While the government extended informal protection from return to refugees and asylum seekers in some cases, any persons lacking legal residency status were technically subject to local laws on unauthorized immigrants, and authorities could detain them. In some cases, authorities confined individuals seeking protection to airport facilities while they awaited resettlement in another country. The government supported efforts to resettle or relocate to other countries individuals relocated from Afghanistan.
d. Acts of Antisemitism and Antisemitic Incitement
There was no indigenous Jewish community and although specific numbers varied, local community members estimated the size of the country’s noncitizen Jewish population at less than 10,000. On November 24, UAE-based Israeli-Moldovan dual national Rabbi Zvi Kogan was found dead near the country’s border with Oman three days after he was reported missing. UAE authorities reported the arrest of three suspects in coordination with Turkey. Emirati authorities had not established a motive by year’s end, but Israeli officials stated the rabbi was targeted because he was Jewish.
For further information on incidents of antisemitism in the country, whether or not those incidents were motivated by religion, and for reporting on the ability of Jews to exercise freedom of religion or belief, see the Department of State’s annual International Religious Freedom Report at https://www.state.gov/religiousfreedomreport/.
e. Instances of Transnational Repression
The government engaged in acts of transnational repression.

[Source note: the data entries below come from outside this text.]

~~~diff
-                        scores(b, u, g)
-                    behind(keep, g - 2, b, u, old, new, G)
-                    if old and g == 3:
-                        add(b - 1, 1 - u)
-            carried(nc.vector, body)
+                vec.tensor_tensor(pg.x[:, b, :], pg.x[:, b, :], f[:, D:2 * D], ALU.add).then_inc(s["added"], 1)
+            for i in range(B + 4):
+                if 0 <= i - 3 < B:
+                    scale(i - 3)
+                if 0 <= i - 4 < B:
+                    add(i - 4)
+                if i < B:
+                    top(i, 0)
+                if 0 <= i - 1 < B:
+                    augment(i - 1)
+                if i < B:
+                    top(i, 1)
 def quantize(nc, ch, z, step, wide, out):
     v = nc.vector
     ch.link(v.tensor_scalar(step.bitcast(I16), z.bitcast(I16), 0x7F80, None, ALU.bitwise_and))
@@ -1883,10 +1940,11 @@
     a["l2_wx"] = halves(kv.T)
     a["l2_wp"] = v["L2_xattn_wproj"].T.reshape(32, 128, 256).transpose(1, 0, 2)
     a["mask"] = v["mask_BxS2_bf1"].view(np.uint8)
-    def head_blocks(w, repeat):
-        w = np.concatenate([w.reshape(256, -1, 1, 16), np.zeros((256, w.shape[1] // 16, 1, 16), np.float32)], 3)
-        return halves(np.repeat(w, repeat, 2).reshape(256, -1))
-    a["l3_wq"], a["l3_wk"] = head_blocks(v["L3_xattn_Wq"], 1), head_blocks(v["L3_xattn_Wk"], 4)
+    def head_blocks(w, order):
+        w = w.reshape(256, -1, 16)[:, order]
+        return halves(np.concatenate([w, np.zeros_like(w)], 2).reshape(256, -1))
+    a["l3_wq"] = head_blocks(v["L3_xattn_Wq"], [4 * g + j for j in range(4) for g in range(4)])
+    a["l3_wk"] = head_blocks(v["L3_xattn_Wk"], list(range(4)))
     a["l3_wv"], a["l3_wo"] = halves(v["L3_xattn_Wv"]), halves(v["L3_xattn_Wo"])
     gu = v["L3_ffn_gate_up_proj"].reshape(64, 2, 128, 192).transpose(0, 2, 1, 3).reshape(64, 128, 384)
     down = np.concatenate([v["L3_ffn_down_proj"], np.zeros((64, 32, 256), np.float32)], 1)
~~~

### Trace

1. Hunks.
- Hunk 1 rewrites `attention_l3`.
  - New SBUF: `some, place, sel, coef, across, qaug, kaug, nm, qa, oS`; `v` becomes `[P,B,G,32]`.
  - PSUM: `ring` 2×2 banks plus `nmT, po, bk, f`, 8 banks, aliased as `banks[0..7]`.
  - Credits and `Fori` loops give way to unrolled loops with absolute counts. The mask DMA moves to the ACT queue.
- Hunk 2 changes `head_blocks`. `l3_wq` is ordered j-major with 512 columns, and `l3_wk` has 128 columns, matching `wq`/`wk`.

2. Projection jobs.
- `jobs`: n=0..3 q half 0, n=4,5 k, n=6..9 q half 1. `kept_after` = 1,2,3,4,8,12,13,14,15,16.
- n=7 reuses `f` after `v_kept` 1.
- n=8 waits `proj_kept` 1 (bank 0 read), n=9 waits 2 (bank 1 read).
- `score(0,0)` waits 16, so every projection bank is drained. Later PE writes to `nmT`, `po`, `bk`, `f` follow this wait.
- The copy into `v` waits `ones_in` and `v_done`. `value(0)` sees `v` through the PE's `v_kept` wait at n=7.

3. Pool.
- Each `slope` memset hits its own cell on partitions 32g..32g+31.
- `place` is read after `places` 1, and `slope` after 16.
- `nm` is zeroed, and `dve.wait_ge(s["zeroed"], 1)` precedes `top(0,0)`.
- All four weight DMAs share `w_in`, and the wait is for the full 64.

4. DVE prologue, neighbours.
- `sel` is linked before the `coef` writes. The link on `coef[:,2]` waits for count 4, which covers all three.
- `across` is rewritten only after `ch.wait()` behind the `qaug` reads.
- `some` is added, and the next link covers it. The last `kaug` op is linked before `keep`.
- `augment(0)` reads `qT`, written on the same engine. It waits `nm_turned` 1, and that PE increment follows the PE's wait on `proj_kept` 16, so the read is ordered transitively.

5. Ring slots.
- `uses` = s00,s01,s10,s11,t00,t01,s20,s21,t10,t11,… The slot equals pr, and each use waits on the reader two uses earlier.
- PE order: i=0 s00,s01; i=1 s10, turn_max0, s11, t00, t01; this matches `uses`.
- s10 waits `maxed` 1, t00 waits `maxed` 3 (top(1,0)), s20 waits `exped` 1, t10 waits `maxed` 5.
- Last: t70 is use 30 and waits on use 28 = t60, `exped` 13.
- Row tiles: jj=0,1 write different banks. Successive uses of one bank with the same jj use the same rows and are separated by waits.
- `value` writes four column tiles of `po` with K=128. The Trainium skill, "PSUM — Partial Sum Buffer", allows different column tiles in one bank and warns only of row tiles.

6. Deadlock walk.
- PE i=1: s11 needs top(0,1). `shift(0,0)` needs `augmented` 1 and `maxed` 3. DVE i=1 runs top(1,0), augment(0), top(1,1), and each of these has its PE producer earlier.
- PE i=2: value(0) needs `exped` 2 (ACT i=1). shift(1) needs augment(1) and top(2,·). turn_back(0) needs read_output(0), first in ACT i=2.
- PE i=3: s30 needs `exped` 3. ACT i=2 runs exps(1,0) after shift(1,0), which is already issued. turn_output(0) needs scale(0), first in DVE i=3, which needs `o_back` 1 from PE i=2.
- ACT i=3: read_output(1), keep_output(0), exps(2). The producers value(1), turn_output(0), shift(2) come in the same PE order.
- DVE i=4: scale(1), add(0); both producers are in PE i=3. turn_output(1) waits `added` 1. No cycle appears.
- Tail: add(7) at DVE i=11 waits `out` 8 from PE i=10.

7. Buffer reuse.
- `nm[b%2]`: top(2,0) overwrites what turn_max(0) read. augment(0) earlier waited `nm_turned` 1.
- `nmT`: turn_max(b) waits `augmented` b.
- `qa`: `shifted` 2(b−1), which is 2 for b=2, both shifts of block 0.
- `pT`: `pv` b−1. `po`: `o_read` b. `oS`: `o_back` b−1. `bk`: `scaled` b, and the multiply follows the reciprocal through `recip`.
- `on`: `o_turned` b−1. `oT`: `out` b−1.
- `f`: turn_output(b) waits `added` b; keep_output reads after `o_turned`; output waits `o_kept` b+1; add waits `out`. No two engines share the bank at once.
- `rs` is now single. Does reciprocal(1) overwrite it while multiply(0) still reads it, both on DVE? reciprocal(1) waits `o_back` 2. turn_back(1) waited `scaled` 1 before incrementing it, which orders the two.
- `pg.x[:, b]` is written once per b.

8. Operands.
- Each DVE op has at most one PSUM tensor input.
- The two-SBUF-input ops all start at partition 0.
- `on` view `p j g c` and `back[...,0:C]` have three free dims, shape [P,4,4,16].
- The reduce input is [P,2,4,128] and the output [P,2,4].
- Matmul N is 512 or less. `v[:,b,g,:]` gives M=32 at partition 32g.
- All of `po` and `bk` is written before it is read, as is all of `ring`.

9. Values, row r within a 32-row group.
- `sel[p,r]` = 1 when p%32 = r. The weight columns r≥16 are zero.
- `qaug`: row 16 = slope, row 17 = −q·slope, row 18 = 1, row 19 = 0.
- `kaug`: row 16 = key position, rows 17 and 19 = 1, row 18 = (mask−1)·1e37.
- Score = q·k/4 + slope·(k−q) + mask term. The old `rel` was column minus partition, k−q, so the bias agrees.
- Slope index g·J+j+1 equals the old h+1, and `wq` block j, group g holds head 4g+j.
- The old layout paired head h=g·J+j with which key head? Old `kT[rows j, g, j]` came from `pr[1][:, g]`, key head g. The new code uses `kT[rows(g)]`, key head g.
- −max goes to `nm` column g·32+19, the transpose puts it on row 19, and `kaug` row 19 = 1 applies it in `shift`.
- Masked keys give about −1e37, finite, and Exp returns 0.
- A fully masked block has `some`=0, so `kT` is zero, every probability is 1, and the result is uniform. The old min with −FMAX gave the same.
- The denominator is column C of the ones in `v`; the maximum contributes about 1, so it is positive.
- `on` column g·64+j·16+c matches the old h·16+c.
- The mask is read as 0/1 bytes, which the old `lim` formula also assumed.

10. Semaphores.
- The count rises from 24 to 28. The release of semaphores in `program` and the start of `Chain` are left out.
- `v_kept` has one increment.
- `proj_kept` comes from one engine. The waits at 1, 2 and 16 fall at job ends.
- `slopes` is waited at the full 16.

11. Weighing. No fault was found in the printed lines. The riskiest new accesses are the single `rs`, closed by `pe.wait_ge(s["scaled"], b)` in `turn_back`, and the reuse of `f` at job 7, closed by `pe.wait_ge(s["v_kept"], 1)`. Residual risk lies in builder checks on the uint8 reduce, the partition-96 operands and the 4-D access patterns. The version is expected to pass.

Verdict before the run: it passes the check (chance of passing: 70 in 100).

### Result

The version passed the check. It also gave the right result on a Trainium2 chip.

Extraterritorial Killing, Kidnapping, or Violence or Threats of Violence
The BBC, drawing on investigations by the NGO Reprieve, reported in January that the government hired mercenaries to conduct targeted assassinations of its political enemies in Yemen. The BBC reported the government carried out 137 killings in Yemen between 2015 and 2018 of Yemeni individuals lacking links to terrorism. Targets included lawyer and investigator Huda al-Sarari and politician Ansaf Ali Mayo.
Threats, Harassment, Surveillance, or Coercion
According to a June DAWN report, the government engaged in widespread spying and surveillance tactics both within and outside its borders.